Huge bonus: the team is very responsive and helpful on Discord.

fulmicoton · 2 years ago
Thank you @tyler!!!
karmakaze · 2 years ago
Another resource is a trigram search index (in Go) used by etsy/hound[0] based on an article (and code) from Russ Cox: Regular Expression Matching with a Trigram Index[1].

[0] https://github.com/hound-search/hound

[1] http://swtch.com/~rsc/regexp/regexp4.html

Different use-cases for alternatives to Lucene depending on your needs.

yencabulator · 2 years ago
Beware, you still cannot add/remove fields: https://github.com/quickwit-oss/tantivy/issues/470

The only way to add fields is to reindex all data into a different search index.

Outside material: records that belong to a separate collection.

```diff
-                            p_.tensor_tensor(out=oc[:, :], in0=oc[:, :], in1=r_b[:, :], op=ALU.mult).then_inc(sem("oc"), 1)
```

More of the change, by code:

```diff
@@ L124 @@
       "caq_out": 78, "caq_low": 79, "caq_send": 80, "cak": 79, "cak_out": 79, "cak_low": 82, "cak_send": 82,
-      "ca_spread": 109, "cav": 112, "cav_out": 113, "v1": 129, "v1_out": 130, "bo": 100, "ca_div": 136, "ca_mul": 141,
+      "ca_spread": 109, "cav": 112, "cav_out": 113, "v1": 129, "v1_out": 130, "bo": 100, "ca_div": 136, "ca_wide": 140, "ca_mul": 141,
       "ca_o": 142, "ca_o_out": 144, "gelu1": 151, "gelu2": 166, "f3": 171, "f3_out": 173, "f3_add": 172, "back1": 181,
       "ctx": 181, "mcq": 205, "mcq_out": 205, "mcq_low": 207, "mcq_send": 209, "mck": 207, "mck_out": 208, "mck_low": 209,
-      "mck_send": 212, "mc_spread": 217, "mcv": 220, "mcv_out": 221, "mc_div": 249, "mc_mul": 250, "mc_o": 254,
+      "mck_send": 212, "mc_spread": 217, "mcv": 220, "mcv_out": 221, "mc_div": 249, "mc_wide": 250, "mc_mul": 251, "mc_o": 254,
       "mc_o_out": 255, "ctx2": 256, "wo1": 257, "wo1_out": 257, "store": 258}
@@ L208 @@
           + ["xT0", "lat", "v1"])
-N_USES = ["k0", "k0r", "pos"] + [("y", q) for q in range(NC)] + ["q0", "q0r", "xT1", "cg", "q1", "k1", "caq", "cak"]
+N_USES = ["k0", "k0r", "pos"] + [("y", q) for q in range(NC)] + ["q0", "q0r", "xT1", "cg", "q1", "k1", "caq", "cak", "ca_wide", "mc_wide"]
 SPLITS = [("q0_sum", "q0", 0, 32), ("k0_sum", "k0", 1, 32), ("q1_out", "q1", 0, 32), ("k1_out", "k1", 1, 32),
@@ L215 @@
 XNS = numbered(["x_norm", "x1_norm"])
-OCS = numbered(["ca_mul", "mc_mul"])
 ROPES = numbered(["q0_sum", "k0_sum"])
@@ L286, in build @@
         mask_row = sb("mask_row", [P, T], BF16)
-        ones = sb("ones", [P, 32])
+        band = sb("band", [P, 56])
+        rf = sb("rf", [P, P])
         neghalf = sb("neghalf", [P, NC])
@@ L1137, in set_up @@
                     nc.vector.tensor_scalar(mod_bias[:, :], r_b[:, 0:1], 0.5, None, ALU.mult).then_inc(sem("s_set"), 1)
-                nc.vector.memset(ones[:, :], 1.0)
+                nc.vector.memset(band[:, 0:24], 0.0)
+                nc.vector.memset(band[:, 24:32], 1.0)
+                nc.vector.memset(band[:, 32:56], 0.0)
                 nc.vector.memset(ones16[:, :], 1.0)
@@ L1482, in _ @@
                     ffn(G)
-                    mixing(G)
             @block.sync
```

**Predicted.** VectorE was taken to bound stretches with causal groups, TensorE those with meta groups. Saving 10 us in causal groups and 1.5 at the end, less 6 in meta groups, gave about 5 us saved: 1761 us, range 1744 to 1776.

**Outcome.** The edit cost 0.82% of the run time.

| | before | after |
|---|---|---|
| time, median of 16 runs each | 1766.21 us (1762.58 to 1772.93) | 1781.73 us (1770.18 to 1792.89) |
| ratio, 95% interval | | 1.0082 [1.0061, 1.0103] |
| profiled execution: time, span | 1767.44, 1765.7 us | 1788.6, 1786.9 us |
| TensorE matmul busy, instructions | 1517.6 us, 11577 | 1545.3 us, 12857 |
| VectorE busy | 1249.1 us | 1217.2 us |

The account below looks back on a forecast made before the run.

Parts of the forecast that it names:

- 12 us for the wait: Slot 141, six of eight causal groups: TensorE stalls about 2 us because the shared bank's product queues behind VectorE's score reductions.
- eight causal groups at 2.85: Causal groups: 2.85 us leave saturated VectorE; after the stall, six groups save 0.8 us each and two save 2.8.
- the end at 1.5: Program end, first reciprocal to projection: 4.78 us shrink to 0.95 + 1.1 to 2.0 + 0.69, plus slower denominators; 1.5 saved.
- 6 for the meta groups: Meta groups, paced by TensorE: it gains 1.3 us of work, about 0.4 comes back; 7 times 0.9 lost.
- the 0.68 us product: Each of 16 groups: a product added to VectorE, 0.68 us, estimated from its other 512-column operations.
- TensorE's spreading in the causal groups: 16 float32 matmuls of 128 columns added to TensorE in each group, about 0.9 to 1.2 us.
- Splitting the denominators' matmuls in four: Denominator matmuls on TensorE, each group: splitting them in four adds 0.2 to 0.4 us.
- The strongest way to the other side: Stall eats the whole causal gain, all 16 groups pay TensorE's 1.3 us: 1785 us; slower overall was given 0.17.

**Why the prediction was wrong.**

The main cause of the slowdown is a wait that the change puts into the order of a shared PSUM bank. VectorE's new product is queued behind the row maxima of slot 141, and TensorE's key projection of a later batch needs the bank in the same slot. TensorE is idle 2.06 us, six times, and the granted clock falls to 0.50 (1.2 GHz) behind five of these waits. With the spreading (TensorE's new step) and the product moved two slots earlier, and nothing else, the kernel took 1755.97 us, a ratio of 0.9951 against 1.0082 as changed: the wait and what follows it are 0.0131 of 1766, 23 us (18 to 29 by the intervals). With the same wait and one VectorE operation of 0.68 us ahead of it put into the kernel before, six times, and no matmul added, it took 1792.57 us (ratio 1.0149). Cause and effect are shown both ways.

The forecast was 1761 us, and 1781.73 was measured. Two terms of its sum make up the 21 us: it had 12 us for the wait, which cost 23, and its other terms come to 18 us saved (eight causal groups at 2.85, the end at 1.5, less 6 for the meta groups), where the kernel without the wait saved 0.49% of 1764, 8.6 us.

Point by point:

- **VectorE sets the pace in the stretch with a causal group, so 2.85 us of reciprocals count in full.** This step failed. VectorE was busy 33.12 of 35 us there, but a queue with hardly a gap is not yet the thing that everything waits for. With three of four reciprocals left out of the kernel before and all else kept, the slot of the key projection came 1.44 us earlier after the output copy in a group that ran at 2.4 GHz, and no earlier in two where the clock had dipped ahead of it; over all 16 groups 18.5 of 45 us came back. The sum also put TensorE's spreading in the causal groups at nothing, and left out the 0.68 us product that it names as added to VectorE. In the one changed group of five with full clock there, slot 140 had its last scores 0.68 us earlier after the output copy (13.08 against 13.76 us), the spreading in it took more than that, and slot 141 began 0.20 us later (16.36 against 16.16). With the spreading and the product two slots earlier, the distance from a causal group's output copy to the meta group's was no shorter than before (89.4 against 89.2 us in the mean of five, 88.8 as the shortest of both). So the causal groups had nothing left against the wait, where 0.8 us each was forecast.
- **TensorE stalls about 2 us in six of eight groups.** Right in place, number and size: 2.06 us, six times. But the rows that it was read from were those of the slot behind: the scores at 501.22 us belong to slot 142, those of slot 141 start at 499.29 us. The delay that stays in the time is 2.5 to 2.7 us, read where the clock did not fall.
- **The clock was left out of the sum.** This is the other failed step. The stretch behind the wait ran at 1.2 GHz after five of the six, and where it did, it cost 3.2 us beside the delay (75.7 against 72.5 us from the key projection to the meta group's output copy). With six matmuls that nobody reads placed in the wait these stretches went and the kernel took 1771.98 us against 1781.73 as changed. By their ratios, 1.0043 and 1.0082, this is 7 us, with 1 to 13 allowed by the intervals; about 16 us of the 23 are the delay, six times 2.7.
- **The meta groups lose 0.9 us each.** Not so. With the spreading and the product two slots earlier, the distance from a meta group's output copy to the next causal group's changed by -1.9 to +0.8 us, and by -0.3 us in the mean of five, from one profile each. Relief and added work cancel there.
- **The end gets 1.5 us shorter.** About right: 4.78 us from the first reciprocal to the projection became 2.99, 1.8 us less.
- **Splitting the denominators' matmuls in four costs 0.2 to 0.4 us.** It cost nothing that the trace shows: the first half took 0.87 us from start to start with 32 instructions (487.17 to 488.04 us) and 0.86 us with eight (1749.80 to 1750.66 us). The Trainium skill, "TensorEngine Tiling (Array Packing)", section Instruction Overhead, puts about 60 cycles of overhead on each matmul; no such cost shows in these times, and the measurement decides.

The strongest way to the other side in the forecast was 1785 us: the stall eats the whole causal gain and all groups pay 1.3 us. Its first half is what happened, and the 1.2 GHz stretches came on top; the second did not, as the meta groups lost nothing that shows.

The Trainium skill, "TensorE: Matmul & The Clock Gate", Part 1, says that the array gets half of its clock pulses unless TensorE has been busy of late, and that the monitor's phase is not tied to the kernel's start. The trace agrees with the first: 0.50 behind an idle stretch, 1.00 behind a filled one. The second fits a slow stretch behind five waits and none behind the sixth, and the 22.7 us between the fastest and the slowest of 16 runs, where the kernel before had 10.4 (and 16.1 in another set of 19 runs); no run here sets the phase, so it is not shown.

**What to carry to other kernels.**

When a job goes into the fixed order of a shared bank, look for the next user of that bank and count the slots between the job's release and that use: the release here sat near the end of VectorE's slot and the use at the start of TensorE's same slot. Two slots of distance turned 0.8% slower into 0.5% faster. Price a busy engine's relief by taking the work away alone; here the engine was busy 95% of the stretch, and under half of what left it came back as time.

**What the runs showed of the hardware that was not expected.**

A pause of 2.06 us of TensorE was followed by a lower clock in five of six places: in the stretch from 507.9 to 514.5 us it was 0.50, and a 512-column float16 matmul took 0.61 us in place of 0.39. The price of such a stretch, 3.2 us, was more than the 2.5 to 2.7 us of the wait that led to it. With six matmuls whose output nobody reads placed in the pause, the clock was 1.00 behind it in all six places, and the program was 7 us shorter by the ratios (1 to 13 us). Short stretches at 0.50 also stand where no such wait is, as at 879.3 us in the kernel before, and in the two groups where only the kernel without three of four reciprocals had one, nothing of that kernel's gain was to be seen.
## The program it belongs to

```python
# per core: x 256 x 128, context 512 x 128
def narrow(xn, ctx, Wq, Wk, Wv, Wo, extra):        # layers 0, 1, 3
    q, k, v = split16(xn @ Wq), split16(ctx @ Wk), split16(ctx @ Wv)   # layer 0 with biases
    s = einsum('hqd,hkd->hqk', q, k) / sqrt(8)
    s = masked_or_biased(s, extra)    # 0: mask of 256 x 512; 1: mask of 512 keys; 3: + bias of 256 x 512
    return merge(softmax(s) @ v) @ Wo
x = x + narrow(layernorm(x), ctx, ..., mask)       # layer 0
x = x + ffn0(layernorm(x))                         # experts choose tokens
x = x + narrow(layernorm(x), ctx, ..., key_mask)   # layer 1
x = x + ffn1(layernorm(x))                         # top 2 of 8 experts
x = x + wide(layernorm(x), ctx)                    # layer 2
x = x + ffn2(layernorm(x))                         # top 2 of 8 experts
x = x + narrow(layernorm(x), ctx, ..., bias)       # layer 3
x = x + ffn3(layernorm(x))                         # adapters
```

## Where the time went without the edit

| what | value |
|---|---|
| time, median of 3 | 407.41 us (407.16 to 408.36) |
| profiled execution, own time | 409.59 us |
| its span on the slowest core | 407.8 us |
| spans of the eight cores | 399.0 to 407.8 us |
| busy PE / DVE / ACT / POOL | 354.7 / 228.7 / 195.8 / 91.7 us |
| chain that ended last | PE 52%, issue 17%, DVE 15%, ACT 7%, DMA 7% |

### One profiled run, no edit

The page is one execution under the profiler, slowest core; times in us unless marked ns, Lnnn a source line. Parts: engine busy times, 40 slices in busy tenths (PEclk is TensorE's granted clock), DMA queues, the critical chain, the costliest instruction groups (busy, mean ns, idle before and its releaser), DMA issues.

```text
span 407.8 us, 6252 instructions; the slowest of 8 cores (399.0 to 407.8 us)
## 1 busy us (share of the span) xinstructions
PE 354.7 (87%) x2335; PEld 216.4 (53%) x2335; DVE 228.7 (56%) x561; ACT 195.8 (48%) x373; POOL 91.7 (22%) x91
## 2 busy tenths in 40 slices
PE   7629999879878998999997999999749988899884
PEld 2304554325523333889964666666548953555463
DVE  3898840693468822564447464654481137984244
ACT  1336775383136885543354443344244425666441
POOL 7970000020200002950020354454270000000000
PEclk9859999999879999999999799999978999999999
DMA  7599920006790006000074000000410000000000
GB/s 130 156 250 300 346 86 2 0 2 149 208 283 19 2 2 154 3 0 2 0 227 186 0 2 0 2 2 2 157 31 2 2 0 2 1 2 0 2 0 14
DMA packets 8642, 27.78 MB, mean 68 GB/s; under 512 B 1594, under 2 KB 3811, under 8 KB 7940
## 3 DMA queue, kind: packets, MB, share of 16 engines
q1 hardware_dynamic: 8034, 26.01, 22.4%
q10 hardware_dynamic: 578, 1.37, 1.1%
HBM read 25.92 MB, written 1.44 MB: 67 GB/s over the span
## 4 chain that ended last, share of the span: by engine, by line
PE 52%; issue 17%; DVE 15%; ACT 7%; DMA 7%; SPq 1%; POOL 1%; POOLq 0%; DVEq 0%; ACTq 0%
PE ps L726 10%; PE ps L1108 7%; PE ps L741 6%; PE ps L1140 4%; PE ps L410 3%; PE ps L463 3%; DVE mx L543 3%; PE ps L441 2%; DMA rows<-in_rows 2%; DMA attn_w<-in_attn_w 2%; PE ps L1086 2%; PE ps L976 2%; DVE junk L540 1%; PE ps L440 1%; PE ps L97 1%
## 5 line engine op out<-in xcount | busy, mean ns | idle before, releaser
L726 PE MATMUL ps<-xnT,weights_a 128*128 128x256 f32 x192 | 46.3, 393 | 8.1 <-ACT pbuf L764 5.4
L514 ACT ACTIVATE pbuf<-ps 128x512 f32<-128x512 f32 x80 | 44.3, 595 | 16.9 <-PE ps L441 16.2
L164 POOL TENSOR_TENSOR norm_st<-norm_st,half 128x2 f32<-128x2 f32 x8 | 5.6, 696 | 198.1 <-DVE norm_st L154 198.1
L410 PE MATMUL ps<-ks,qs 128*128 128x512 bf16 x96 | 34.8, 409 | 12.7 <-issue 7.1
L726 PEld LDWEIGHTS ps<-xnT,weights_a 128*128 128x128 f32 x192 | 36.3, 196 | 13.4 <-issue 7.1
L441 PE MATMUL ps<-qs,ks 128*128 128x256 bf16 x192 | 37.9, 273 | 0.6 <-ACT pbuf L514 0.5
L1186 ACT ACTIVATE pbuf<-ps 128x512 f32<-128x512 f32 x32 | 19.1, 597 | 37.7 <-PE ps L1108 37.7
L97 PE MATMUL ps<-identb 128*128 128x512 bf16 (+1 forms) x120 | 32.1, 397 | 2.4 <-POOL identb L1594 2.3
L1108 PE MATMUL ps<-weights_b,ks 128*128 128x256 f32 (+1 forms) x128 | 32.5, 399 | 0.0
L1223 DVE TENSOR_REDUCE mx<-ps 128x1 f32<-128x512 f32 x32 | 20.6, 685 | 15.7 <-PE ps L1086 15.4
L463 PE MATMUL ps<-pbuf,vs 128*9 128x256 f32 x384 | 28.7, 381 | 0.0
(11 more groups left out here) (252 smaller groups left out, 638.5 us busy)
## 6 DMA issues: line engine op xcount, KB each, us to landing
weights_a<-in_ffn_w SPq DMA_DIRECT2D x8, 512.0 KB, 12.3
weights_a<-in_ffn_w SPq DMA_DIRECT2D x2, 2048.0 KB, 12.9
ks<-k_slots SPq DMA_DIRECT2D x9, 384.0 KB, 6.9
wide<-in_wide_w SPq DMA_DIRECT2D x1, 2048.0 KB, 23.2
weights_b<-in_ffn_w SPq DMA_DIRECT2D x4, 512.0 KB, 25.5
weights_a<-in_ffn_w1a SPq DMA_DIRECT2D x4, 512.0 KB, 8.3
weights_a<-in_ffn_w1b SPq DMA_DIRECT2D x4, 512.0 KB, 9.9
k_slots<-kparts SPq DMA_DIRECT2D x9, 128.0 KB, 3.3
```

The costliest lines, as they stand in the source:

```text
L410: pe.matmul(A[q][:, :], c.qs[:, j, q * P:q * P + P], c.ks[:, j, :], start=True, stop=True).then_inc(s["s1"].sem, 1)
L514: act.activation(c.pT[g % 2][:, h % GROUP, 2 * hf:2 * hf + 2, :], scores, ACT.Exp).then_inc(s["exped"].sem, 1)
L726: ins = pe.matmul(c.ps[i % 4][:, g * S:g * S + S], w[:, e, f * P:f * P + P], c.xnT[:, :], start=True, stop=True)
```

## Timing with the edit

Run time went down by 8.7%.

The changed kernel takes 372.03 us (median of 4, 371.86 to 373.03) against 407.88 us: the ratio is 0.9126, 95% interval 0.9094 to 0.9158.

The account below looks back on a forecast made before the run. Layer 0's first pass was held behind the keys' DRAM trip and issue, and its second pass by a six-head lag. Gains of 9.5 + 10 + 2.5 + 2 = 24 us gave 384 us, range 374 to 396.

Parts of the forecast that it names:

francoismassot · 2 years ago
One workaround is to use the JSON field, see doc https://github.com/quickwit-oss/tantivy/blob/main/doc/src/js...
kaathewise · 2 years ago
I was searching for a Meilisearch alternative (which sends out telemetry by default) and found Tantivy. It's more of a search engine builder, but the setup looks pretty simple [0].

[0]: https://github.com/quickwit-oss/tantivy-cli

ukuina · 2 years ago
QuickWit also sends telemetry by default: https://quickwit.io/docs/telemetry
OtomotO · 2 years ago
Hm, I am interested, but I would love to use it as a rust lib and just have rust types instead of some json config...

The java sdk of meilisearch was also nice, same: no need for a cli and manual configuration. I just pointed it to a db entity and indexed whole tables...

Would love that for tantivy

PSeitz · 2 years ago
> Hm, I am interested, but I would love to use it as a rust lib and just have rust types instead of some json config...

Yes that's how you use tantivy normally, not sure which json config you mean.

tantivy-cli is more like a showcase, https://github.com/quickwit-oss/tantivy is the actual project.

banish-m4 · 2 years ago
That's a petty objection to usable interactive search when it's easy to opt-out by adding a single command line argument.
soulofmischief · 2 years ago
OP is entitled to make political choices when selecting software.

Some of us have specific principles of which things like opt-out telemetry might run afoul.

OP will choose their software, I choose mine and you choose yours; none of us need to call each other petty or otherwise cast such negative judgement; a free market is a free market.

kaathewise · 2 years ago
It's a minor complaint, but I'm also evaluating it for a minor project. I just don't like the fact that I can forget to add a flag once and, oh, now I'm sending telemetry on my personal medical documents.
Nathanba · 2 years ago
also meilsearch is more like quickwit, their distributed offering but quickwit is AGPL
kernelsanderz · 2 years ago
Tantivy is also used in an interesting Vector Database product called LanceDb - https://lancedb.github.io/lancedb/fts/ to provide full text search capabilities. Last time I looked it was only through the python bindings, though I know they're looking to implement the rust bindings natively to support other platforms.
axegon_ · 2 years ago
I started working on a personal project a few years ago, after being insanely frustrated with the resource hog that is elasticsearch. That is coming from someone who's personal computer has more resources than what a number of generous startups allocate for their product. I opted for Tantivy for two reasons: one was my desire to do the whole thing in rust and second was Tantivy itself: performance is 10/10, documentation is second to none and the library is as ergonomic as they get. Sadly the project was a bite that was way too big for a single guy to handle in his spare time, so I abandoned it. Regardless, Tantivy is absolutely awesome.